Work task: Report only the number of lines in the following entries where the word "packets" occurs.

Records supplied Start Marker

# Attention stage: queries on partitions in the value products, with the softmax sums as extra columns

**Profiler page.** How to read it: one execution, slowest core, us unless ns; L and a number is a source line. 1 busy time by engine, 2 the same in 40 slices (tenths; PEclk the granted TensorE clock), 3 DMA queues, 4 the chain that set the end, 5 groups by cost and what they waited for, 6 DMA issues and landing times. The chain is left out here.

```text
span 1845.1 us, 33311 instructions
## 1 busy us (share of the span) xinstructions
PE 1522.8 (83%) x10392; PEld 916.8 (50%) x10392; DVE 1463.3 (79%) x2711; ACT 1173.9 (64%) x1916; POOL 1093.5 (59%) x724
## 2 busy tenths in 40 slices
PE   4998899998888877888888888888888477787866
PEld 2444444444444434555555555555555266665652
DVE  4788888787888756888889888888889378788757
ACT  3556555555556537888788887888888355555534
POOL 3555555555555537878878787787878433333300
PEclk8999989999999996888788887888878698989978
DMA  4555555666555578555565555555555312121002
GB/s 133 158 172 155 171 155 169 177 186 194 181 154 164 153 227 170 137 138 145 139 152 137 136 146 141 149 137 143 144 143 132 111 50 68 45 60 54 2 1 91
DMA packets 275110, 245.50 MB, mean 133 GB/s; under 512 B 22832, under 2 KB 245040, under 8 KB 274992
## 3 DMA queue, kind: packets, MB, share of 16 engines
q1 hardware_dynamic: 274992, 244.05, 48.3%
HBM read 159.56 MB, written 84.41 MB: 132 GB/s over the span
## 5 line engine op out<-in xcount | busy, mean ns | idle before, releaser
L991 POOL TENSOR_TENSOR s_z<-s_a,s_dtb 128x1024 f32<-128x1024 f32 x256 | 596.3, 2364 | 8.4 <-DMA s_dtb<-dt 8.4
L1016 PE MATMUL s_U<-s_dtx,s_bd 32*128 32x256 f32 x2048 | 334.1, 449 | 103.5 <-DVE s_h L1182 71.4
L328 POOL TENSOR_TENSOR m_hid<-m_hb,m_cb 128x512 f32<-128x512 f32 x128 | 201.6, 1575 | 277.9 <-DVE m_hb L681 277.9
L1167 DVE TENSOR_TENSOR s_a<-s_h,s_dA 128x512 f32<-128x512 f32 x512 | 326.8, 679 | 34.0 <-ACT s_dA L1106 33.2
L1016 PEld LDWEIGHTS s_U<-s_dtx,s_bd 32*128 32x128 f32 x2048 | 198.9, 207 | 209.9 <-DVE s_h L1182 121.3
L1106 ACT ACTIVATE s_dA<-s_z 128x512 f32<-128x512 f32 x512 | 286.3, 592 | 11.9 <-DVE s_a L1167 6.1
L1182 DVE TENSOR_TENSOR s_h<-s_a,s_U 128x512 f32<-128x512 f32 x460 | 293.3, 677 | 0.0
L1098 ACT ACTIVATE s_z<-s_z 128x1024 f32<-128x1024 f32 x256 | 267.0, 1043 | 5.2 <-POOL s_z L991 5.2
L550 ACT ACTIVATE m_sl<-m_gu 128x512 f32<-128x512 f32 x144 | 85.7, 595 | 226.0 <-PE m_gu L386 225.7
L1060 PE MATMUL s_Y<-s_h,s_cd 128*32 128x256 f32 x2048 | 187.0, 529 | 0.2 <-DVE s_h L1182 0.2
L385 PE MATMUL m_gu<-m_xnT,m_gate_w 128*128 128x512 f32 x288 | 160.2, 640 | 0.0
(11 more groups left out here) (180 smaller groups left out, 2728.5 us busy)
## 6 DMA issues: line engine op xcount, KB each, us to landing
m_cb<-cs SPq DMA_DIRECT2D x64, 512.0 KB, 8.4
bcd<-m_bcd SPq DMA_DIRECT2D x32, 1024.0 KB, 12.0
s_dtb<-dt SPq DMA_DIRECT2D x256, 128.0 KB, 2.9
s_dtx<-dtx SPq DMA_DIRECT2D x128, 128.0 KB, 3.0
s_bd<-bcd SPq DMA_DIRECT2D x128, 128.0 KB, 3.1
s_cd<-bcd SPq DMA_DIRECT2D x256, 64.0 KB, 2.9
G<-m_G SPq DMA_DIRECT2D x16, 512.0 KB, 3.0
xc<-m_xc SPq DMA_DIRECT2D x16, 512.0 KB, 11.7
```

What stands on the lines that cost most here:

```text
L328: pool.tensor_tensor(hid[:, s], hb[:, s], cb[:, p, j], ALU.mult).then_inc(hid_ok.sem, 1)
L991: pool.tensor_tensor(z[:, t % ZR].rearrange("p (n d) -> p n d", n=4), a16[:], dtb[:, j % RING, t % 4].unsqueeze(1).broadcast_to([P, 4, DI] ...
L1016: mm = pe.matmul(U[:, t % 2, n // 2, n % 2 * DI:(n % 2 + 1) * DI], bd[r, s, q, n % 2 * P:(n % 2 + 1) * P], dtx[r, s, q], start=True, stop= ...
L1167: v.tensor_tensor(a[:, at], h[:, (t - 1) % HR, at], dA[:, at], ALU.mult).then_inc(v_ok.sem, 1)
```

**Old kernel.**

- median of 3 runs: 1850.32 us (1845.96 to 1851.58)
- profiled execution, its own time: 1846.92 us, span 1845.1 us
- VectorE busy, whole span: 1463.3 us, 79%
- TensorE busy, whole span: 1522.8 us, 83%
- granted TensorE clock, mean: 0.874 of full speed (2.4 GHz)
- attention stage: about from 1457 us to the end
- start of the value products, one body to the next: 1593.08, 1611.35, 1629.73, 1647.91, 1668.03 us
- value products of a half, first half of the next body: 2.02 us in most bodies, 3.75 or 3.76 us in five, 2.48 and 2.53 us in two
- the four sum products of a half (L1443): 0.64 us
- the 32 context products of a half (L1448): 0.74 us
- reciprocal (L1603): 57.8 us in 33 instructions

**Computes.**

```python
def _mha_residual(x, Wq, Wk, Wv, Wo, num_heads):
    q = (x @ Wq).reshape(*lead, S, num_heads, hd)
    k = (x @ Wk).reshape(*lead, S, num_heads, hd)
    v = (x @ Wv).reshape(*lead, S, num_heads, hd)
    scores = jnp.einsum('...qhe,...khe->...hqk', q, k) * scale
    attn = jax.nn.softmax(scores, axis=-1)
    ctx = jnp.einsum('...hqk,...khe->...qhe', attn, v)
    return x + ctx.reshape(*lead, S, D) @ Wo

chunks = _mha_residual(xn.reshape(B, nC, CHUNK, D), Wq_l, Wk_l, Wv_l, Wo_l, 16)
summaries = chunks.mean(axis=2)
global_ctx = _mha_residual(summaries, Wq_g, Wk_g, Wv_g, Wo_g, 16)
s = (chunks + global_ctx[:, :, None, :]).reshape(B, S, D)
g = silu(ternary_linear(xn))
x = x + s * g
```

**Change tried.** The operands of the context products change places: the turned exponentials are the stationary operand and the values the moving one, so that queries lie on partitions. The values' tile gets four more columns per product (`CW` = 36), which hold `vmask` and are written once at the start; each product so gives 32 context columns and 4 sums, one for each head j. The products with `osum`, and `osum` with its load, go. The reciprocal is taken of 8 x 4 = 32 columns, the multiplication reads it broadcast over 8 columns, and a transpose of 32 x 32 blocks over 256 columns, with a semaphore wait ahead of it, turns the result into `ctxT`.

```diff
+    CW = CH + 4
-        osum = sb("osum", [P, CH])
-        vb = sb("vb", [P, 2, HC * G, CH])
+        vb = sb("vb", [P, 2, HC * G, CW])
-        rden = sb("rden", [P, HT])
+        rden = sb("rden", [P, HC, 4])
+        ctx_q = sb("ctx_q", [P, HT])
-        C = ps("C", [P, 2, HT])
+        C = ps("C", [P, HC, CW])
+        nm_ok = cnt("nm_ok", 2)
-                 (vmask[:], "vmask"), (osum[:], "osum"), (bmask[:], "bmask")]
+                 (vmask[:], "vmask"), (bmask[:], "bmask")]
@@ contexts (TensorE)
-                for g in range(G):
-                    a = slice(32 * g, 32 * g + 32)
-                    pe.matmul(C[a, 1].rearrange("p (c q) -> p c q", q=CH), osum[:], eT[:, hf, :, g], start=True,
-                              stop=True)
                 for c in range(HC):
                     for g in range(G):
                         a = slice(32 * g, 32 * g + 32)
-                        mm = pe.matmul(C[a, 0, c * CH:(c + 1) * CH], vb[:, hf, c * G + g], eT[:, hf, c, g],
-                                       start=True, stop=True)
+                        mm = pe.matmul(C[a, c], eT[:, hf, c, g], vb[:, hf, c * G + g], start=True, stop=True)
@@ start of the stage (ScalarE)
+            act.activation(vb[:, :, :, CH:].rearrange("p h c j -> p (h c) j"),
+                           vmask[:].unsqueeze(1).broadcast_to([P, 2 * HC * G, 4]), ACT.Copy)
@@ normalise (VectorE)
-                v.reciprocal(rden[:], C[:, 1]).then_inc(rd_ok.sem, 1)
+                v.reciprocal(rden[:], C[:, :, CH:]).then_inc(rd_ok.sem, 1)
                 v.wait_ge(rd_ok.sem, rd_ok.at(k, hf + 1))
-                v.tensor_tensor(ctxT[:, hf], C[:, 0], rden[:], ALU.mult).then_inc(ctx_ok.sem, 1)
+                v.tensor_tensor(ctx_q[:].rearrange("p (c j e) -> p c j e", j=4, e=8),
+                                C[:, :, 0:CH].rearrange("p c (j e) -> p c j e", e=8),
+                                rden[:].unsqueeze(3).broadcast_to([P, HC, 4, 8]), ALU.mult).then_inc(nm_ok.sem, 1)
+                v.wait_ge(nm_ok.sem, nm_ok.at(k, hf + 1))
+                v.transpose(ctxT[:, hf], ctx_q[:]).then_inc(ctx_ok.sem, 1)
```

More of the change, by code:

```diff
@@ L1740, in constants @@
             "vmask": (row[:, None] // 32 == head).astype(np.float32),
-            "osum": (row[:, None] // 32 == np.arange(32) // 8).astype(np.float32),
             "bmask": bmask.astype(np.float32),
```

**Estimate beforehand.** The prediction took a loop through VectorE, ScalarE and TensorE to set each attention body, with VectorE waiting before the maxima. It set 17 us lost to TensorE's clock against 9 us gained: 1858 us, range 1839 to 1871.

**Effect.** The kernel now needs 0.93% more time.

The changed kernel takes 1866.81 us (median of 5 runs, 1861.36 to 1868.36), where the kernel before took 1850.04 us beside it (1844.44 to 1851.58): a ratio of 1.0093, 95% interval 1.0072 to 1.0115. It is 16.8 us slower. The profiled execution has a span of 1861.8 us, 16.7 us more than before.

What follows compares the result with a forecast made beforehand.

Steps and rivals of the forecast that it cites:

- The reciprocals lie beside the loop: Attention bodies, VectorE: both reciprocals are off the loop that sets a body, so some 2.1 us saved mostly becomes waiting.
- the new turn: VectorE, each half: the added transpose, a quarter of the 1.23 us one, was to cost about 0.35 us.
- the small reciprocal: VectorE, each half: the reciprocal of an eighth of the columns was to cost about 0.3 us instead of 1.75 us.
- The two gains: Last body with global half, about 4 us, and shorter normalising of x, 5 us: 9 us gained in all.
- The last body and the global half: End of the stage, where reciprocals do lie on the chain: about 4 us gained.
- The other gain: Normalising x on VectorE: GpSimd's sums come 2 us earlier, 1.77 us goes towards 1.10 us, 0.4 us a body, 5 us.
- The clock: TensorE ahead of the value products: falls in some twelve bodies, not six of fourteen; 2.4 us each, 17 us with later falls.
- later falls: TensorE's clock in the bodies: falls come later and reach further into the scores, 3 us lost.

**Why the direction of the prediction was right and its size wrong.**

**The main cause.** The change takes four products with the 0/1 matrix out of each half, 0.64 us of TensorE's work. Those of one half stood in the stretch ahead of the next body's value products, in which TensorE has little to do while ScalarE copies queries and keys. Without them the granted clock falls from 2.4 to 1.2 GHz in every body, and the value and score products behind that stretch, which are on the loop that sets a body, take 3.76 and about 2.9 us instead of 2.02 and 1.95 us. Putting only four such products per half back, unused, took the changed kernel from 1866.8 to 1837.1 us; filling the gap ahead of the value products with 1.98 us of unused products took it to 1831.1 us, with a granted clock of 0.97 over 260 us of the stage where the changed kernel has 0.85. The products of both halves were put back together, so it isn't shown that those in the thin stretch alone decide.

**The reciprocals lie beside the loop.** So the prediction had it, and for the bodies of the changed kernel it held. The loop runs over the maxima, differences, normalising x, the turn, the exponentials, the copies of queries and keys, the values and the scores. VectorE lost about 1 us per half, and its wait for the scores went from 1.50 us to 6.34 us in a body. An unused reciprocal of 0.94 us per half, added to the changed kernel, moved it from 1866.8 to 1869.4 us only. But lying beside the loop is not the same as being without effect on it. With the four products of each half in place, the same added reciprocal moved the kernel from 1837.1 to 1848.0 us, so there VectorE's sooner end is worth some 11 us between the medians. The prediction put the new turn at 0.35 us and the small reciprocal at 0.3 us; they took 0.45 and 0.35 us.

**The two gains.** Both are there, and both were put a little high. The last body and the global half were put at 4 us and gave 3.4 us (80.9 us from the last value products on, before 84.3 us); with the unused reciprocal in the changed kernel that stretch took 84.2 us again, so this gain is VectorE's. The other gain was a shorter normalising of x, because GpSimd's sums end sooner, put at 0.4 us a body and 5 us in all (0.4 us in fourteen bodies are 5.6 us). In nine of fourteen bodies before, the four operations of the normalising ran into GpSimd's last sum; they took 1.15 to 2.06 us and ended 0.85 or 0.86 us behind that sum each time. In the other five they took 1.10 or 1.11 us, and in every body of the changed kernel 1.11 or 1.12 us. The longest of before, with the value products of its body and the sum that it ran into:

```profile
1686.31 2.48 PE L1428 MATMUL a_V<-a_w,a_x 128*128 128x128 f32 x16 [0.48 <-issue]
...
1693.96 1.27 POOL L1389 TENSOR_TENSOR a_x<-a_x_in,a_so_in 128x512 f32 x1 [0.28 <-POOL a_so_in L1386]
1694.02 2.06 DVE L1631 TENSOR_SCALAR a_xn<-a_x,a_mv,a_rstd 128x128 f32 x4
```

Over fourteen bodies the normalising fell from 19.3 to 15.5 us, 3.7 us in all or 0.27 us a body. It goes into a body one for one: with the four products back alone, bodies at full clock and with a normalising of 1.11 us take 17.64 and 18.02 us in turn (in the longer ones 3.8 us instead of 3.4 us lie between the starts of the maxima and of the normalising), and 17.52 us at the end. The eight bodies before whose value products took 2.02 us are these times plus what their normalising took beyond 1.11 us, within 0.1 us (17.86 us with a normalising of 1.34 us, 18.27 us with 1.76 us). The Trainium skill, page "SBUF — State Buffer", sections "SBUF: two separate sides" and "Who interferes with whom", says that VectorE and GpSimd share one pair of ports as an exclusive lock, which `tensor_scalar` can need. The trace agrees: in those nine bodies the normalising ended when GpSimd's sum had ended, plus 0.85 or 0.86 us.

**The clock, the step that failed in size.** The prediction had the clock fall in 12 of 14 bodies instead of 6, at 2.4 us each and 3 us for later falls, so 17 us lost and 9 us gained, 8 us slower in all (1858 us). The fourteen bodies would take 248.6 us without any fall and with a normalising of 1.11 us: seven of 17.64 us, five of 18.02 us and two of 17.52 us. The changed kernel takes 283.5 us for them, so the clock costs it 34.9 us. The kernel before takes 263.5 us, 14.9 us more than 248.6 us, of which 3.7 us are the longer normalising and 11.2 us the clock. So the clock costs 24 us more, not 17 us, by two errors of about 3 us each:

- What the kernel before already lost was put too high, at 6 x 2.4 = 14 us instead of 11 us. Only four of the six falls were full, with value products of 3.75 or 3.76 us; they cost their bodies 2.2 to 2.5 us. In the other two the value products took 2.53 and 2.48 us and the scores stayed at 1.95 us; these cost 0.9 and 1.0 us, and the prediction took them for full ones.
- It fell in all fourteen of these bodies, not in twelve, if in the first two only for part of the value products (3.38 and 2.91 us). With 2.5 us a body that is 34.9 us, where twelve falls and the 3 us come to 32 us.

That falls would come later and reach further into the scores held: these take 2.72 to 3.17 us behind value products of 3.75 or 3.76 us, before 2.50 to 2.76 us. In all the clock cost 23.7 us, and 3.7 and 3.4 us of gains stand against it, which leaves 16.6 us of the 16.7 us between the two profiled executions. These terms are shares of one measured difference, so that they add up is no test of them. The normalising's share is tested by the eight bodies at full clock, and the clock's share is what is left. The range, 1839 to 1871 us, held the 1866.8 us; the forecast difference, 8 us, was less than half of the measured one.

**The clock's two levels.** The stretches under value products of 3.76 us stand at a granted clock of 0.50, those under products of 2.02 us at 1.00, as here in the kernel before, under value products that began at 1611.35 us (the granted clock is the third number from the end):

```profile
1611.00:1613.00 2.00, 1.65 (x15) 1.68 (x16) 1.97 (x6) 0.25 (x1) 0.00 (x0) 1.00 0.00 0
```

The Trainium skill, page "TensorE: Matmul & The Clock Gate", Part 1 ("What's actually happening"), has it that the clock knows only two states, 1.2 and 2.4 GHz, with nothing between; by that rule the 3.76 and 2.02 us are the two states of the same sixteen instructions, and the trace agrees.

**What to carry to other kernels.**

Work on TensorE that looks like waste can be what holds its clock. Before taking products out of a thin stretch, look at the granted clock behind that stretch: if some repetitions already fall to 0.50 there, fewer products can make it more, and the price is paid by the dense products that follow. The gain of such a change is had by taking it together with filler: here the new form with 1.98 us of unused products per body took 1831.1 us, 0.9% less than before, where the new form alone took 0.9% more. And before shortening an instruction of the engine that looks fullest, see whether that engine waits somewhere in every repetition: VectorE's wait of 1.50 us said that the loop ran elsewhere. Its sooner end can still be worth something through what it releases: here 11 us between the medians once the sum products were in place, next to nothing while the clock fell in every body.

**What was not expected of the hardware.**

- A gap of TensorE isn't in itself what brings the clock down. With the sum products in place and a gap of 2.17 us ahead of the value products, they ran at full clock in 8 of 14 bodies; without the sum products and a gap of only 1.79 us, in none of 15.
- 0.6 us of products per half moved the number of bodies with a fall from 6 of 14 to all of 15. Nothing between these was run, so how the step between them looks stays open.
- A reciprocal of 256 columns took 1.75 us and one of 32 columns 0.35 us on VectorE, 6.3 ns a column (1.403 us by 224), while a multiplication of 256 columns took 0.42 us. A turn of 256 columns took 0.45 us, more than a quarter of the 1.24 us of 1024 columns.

Records supplied End Marker

Written solution: 2